Probability can be really tricky, especially for students who are seeing it for the first time in university statistics classes. Here are some important ideas that can make it difficult:

1. Understanding Events and Sample Spaces:
   It can be confusing to define events and their sample spaces. Many students find it hard to picture all the possible outcomes. This can lead to mistakes when calculating probability.

2. Conditional Probability:
   Understanding whether events affect each other makes things more complicated. The formula for conditional probability, $P(A|B) = \frac{P(A \cap B)}{P(B)}$, is often used incorrectly, which can lead to wrong answers.

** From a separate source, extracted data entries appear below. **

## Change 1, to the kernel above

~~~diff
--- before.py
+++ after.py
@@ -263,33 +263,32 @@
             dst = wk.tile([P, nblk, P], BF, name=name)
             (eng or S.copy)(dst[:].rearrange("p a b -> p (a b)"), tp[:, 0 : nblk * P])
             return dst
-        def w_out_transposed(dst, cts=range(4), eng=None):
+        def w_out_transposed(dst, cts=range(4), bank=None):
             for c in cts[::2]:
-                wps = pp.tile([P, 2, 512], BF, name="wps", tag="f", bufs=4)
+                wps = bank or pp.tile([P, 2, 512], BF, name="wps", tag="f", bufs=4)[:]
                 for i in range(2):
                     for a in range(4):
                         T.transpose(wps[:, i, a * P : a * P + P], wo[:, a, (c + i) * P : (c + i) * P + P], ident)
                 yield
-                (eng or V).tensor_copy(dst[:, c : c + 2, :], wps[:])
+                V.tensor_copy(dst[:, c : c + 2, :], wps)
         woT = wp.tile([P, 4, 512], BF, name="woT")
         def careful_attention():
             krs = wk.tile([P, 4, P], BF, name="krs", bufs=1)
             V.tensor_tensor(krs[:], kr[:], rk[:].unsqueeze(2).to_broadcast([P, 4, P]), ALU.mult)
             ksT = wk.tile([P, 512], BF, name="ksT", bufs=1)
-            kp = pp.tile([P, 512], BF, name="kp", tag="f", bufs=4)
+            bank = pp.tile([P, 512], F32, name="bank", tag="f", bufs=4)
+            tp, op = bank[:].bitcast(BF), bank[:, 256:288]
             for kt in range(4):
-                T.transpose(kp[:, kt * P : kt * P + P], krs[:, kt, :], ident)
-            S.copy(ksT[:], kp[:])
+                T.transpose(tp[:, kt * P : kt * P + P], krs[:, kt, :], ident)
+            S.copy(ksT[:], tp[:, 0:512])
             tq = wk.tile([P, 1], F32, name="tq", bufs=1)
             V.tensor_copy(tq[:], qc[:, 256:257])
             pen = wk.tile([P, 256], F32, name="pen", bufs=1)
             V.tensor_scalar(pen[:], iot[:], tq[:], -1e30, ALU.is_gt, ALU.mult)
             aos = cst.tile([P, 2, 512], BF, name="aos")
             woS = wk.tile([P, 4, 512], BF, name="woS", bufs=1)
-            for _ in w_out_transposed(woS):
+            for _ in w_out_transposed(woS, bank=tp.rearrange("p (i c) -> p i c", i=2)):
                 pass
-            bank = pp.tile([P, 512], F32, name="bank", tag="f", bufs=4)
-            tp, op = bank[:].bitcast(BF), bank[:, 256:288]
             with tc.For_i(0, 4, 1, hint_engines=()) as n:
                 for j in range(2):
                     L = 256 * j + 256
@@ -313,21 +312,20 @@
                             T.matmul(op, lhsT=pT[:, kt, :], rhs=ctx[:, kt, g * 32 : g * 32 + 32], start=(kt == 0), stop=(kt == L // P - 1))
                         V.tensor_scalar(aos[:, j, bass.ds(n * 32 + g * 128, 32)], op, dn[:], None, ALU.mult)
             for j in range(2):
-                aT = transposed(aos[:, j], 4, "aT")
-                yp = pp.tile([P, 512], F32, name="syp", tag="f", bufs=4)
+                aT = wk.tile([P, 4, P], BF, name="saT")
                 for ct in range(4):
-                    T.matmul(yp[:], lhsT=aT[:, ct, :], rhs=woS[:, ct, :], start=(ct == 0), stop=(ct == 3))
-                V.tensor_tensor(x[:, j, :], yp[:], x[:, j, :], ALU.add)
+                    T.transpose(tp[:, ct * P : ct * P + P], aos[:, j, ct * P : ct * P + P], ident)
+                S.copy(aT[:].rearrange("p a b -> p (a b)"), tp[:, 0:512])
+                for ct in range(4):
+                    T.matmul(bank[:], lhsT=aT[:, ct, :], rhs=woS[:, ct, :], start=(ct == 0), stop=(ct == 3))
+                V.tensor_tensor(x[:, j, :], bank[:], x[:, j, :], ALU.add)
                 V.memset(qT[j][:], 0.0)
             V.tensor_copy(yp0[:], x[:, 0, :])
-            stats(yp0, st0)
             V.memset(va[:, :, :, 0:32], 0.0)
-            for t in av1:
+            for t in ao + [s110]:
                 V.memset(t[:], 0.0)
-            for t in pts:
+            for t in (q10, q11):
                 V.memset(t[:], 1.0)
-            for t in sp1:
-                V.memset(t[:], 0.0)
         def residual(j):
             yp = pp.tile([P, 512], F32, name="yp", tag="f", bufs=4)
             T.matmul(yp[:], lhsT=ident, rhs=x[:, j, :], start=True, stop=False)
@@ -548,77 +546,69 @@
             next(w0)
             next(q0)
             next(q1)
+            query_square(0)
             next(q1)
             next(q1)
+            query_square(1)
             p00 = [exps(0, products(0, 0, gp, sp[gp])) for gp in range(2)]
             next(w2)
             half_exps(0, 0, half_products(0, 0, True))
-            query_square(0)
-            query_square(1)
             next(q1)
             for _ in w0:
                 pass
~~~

3. The Law of Large Numbers:
   This rule says that as you do more trials, the average result will get closer to the expected value. This can be surprising for students. They might not see how small samples can seem random.

4. Bayes’ Theorem:
   This theorem talks about using prior probabilities, but is often misunderstood. The formula $P(A|B) = \frac{P(B|A)P(A)}{P(B)}$ needs careful use of probabilities, which can be tricky.

Solutions:

• Practice and Visualization: Doing regular exercises and using visual aids can help make these ideas clearer.
• Collaborative Learning: Studying in groups allows students to discuss and explain things to each other, which can improve understanding.
• Seek Help: Getting support from tutors or using online resources can provide the extra help needed.

It’s important to tackle these challenges to really understand probability in statistics.